Willis ended up with this (my bold italics):
In any case, I propose that we call this the “Extreme Times Effect”, the tendency of extremes to cluster in recent times simply because the data is autocorrelated and “today” is at one end of our time window … and the corresponding tendency for people to look at those recent extremes and incorrectly assume that we are living in extreme times.In my view it's Willis who is making incorrect assumptions. We are heading toward more and more extremes as climate change kicks in. That's not statistics, that's physics, chemistry, biology and climate science.
Footnote: I am not claiming any expertise in statistics here. I am simply pointing to other reasons for Willis' jumping to wrong conclusions. If anyone wants to weigh in from a stats perspective, feel free.
From the WUWT comments
The auto-correlation in the comments section is more apparent at WUWT than in the sample I've selected below.
bobbyv says (did Richard really say that?):
April 24, 2014 at 4:14 pm
I think this goes to what Lindzen says – one would expect our times to be warmest in a warming climate.
John Phillips talks about the most recent string of the past fifty years or so and says:
April 24, 2014 at 4:24 pm
Making much ado about many of the years within the most recent string of years being near the recent extremes was one of the first disingenuous tactics of the CAGW alarmists. Even when warming stops, they can continue that scam for many years to come.
Theo Goodwin got his second sentence right when he says:
April 24, 2014 at 5:04 pmWonderful explanation of a wonderful insight, Willis. Just what we expect from you.
Willis Eschenbach repeats his erroneous erroneous claim and says:
April 24, 2014 at 5:21 pm
Steve from Rockwood says: April 24, 2014 at 5:12 pm My gut feeling is you have only proved your time series is band-limited both in low and high frequencies.
Thanks, Steve, and you may be right about the cause. However, I wasn’t speculating on or trying to prove the underlying causes of the phenomenon.
Instead, I was commenting on the practical effects of the phenomenon, one of which is that we erroneously think we are living in extreme times.
RobL asks not a bad question and says:
April 24, 2014 at 5:41 pm
Is the effect stronger for shorter series? Eg what about a 160 point long series (to reflect the hottest year on record claims), or 16 point long series (to reflect hottest decade)

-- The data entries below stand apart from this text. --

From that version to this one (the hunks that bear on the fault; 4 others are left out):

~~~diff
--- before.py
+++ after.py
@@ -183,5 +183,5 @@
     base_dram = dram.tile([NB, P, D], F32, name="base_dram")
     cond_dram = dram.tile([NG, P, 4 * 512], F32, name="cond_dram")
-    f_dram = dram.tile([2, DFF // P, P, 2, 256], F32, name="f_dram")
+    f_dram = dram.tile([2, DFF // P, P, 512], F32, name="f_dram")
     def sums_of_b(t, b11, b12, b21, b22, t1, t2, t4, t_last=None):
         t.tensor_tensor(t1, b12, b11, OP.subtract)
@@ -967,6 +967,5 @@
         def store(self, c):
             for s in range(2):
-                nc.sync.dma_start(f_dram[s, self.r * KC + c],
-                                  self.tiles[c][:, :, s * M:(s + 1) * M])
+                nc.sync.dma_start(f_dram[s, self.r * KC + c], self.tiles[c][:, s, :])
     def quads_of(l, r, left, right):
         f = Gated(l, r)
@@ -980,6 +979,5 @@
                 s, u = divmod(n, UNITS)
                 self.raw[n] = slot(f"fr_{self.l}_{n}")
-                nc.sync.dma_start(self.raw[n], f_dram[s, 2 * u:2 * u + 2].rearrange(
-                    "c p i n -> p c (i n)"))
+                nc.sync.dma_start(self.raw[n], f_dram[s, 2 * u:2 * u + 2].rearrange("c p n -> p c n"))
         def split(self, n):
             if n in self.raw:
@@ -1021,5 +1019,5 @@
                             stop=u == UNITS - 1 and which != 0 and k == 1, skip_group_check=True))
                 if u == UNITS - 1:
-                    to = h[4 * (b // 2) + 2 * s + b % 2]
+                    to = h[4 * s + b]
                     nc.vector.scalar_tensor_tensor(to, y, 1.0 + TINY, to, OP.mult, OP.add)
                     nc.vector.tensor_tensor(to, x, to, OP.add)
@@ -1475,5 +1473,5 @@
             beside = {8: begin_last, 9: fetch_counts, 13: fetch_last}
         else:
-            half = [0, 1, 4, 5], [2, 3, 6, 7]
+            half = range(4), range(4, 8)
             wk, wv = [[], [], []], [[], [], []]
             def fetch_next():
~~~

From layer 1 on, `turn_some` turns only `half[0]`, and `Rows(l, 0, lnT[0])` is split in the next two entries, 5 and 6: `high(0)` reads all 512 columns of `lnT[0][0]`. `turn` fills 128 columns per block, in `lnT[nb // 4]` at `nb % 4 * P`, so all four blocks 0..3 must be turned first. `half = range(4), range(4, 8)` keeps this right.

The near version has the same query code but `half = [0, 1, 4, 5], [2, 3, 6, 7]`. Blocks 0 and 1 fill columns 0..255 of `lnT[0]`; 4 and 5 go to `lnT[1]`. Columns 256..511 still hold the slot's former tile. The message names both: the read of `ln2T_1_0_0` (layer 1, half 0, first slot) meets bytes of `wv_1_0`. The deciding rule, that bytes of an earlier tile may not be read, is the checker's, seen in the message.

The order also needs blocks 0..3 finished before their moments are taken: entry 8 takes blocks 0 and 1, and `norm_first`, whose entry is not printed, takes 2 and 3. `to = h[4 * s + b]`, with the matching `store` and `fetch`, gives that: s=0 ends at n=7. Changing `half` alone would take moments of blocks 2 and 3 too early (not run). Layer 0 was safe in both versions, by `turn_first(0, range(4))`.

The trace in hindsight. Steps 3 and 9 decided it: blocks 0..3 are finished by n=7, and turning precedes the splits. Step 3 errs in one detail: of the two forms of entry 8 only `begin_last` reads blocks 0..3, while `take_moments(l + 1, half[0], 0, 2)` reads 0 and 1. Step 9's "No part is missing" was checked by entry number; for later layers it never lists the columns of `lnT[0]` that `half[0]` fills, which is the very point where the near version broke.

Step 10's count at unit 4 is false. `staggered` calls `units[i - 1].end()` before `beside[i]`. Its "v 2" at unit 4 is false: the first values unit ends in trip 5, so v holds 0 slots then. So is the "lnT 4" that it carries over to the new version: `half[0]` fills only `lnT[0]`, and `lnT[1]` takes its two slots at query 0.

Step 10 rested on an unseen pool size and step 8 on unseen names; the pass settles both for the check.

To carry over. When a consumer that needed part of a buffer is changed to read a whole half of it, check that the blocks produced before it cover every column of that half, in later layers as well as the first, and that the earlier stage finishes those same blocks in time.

Frederick Michael talks about proximity of data points and says:
April 24, 2014 at 5:59 pm
The “red noise” or “Brownian motion” assumption is essential to finding a closed form solution. In my example of adding the N+1th point, knowing the value of the Nth point needs to be complete knowledge. (This is sometimes called “memoryless.”) If there are longer autocorrelations (trends, periodicity, etc.) the problem gets harder, and all bets are off on the endpoint effect — it could grow or disappear.
And adds more, Frederick Michael says:
April 24, 2014 at 6:57 pm
I think the term “red noise” is throwing folks off here. Willis is talking about pure Brownian motion. That is known as red noise but thinking about this in terms of spectrum is a rabbit trail. Willis is speaking of a series with no periodicity.
gymnosperm seems to have concluded that global warming is real and we're not going to be heading for an ice age any time soon, except she or he is wrong about the last 17 years (1995, 19 years ago, was warmer than 1999 and 2000):
April 24, 2014 at 8:18 pm
There is another reason for ” it was the n hottest of the instrumental record”. The instrumental record is an S form with the hottest years at the top. Any year in the last 17 is guaranteed to be one of the top 17.
Humans have a natural tendency to “autocorrelate”. It is a perennial search for portents.
Mike Jonas says:
April 24, 2014 at 9:08 pm
Willis – Good thinking, nice work! Following on from your post, I thought I would investigate the notion that nine of the last 10 years being the warmest “ever” was unprecedented. Answer : NO. It also happened back in 1945 and 1946.